# Sampling and Decoding

## Decoding strategies

| Strategy | How it works | Use | Avoid |
|---|---|---|---|
| **Greedy** | Pick highest-probability token at each step | Structured output; T=0 determinism | Repetitive loops; open-ended generation |
| **Beam search** | Maintain k hypotheses; pick highest joint probability | Translation; structured / constrained output | Open-ended / creative text (stiff, repetitive) |
| **Temperature sampling** | Scale logits by 1/T before softmax; sample | General generation with T tuning | T=0 loses diversity; T>1.5 incoherent |
| **Top-k** | Zero out all tokens outside top-k; sample remainder | Prevents low-prob nonsense | Fixed k can be too broad or too narrow |
| **Top-p (nucleus)** | Keep smallest set with cumulative prob ≥ p; sample | Adaptive vocabulary truncation; default p=0.9–0.95 | Very low p → near-greedy; very high p → noisy |
| **Min-p** | Keep tokens with prob ≥ min_p × max_token_prob | Scales threshold with confidence dynamically | Less standard; fewer framework defaults |
| **Typical-p** | Sample tokens with information content near expected entropy | Coherent yet diverse text | Less widely supported |
| **Mirostat** | PID-style controller targeting a fixed perplexity τ | Consistent complexity throughout long output | Complex to tune; limited framework support |

---

## Temperature: effect on distribution

```
logit_scaled_i = logit_i / T       # applied before softmax
```

| T value | Effect | Typical use |
|---|---|---|
| 0 | Greedy (argmax) — fully deterministic | JSON extraction, code, fact recall |
| 0.1–0.3 | Sharp distribution; near-deterministic | Structured output with some variation |
| 0.7 | Conventional default; balanced | Chat, summarisation |
| 1.0 | Raw model distribution; unmodified | Sampling from training distribution |
| >1.5 | Flat distribution; high randomness | Data augmentation, brainstorming (often incoherent) |

---

## Beam vs sampling quick-reference

| Task | Preferred strategy |
|---|---|
| Machine translation | Beam (length-normalised) |
| Code generation (exact) | Greedy / low-T sampling |
| Structured output (JSON, SQL) | Greedy + constrained decoding |
| Open-ended / creative | Temperature + top-p |
| Self-consistency reasoning | Temperature >0 to get diverse paths |

---

## Speculative decoding

**Mechanism:** small *draft model* generates k tokens speculatively → *target model* verifies all k in one forward pass → accept prefix of matching tokens; reject and resample at first mismatch.

```
Speedup condition:  draft acceptance rate high  AND  system is memory-bandwidth-bound
No benefit when:    compute-bound (large batch) OR  draft acceptance rate low
```

**Variants:**
- **Medusa** — extra decoding heads on the target model; no separate draft model.
- **EAGLE / EAGLE-3** — auto-regressive draft at feature (hidden-state) level; higher acceptance rates; native in TensorRT-LLM.

---

## Constrained decoding

Grammar-constrained decoding masks invalid tokens at every step via a finite-state machine derived from a schema or grammar. Libraries: **outlines**, **lm-format-enforcer**, llama.cpp grammars, SGLang.
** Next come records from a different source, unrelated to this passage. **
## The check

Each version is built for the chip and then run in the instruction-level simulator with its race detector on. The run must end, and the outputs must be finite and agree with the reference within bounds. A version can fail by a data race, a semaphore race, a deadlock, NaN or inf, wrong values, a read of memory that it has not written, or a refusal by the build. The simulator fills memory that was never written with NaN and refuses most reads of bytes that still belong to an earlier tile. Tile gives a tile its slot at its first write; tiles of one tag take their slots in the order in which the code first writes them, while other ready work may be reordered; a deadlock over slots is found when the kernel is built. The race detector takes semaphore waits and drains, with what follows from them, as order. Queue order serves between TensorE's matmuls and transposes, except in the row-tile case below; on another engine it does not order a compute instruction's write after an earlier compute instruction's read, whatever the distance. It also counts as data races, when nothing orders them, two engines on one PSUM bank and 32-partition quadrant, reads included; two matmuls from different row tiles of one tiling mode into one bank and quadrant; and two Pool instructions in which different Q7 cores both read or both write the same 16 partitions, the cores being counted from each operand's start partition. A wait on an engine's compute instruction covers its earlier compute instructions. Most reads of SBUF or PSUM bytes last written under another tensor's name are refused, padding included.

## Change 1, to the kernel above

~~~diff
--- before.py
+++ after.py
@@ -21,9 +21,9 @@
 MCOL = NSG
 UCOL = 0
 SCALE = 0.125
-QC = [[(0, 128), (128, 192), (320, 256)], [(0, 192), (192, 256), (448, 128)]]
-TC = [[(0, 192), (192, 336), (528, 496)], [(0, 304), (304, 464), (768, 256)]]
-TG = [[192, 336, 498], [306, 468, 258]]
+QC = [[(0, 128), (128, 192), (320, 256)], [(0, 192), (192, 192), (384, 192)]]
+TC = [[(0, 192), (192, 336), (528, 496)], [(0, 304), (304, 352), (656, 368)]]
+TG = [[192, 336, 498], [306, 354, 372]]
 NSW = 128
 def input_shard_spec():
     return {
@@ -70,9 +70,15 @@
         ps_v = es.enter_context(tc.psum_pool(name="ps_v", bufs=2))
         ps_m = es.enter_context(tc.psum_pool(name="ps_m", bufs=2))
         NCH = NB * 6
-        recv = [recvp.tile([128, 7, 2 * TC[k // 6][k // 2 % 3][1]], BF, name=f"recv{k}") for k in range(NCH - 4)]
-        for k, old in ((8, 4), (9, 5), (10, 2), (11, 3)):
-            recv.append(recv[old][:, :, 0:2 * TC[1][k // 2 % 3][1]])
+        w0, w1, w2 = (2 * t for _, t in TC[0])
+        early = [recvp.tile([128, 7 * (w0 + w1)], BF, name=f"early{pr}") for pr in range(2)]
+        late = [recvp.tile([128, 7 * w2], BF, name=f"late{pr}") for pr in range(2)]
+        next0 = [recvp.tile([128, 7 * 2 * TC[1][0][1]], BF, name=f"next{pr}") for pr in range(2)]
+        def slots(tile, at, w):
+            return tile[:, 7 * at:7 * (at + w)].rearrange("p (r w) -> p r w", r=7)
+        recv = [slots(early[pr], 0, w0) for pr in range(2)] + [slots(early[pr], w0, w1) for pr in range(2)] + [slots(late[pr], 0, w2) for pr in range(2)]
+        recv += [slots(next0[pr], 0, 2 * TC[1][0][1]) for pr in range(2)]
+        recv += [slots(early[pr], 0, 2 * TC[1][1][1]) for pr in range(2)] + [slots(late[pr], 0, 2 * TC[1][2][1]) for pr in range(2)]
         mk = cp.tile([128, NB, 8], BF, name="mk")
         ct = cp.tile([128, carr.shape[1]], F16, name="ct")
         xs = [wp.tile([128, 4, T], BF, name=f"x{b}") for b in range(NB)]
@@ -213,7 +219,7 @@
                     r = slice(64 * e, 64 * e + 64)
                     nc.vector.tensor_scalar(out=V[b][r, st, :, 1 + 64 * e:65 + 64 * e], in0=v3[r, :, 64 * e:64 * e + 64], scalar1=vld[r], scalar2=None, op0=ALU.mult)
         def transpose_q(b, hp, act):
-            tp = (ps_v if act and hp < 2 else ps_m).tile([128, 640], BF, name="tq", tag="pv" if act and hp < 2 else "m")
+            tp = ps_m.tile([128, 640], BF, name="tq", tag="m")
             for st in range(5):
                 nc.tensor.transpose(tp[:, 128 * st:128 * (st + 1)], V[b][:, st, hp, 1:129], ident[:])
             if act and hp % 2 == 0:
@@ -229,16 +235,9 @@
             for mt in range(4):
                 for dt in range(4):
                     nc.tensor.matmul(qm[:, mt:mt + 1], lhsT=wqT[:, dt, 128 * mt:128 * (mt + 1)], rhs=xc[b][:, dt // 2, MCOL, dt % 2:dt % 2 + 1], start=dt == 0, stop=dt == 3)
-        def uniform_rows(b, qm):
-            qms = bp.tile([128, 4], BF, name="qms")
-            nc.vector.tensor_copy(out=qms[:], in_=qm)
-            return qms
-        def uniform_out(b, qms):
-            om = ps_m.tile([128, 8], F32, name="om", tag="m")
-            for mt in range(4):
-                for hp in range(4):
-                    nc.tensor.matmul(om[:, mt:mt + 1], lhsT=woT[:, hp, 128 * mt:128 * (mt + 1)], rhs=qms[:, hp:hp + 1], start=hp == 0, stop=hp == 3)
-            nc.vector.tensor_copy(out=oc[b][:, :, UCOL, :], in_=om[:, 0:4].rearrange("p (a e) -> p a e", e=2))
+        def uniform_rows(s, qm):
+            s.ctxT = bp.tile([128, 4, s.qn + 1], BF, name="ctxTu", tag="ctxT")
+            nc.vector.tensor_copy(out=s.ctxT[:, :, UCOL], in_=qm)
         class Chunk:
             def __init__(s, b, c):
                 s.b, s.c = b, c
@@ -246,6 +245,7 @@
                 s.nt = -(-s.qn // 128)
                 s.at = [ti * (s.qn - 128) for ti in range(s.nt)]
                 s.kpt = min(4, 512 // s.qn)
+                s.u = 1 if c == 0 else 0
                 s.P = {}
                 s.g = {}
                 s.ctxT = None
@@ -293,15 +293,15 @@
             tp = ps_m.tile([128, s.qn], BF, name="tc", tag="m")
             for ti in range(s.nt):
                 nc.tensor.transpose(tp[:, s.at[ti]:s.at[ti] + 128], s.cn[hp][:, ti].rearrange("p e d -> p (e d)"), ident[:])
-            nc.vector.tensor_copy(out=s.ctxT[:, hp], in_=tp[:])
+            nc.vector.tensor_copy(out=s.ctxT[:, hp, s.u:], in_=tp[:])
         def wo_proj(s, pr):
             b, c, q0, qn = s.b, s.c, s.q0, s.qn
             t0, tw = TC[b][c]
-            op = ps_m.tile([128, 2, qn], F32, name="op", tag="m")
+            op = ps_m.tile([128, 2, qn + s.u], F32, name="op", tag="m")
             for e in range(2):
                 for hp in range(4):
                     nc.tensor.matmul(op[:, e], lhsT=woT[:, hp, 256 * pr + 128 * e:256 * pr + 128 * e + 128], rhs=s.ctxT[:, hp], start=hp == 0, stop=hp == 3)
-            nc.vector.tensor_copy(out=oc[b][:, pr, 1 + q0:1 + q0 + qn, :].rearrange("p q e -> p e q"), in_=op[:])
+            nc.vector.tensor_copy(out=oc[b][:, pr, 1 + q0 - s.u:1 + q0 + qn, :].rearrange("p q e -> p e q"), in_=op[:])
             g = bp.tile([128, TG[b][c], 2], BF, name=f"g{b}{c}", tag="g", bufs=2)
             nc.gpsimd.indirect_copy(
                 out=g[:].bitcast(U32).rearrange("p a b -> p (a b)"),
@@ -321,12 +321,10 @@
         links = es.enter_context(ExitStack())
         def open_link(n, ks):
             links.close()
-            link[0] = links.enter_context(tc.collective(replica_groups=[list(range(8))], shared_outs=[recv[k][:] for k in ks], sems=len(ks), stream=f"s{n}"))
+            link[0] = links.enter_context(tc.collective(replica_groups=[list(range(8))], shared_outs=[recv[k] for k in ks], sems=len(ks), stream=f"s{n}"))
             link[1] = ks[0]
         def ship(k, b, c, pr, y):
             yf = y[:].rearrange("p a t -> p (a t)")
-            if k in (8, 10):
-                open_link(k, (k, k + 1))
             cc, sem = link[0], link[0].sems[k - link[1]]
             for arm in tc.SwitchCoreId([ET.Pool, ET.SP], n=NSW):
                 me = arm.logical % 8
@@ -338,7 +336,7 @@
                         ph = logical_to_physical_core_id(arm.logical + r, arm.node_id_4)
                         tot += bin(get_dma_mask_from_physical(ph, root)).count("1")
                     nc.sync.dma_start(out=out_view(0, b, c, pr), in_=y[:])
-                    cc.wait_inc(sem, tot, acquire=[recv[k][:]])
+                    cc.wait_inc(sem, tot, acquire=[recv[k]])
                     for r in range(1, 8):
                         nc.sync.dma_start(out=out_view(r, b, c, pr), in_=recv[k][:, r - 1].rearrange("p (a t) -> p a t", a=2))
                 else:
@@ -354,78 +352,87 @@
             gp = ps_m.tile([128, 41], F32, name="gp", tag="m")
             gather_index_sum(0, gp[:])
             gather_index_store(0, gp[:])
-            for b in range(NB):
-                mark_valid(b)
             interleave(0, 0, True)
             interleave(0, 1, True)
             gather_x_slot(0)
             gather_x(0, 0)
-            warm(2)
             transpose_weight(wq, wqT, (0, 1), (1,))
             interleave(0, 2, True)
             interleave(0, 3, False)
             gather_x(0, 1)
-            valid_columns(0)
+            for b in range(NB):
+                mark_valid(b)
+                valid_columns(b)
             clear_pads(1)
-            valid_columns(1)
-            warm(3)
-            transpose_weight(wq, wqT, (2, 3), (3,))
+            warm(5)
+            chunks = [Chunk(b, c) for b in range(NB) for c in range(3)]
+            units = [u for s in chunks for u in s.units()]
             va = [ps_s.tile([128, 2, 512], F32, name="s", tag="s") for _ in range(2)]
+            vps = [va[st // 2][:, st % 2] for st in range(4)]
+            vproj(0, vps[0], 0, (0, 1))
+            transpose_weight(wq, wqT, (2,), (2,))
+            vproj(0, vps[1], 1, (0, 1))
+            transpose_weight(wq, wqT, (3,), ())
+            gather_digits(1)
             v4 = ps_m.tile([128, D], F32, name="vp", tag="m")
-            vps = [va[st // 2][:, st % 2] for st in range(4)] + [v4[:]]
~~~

| Mode | Guarantee | Notes |
|---|---|---|
| JSON mode (API) | Syntactically valid JSON | Schema conformance not guaranteed |
| Grammar-constrained | Syntactically valid + schema-conformant | ~ms overhead per token to advance FSM |
| Prompt-only formatting | None | Requires post-parse validation and retry logic |

Neither grammar-constrained decoding nor JSON mode guarantees *semantic* correctness — only structural validity.

---

## If you only remember three things

1. **T=0 = greedy** (deterministic); top-p and top-k are applied *after* temperature scaling, not instead of it.
2. **Speculative decoding** is lossless (same output distribution as target-only) and only helps when the system is memory-bandwidth-bound.
3. **Grammar-constrained decoding** eliminates parse failures; it does not fix hallucinations or wrong values.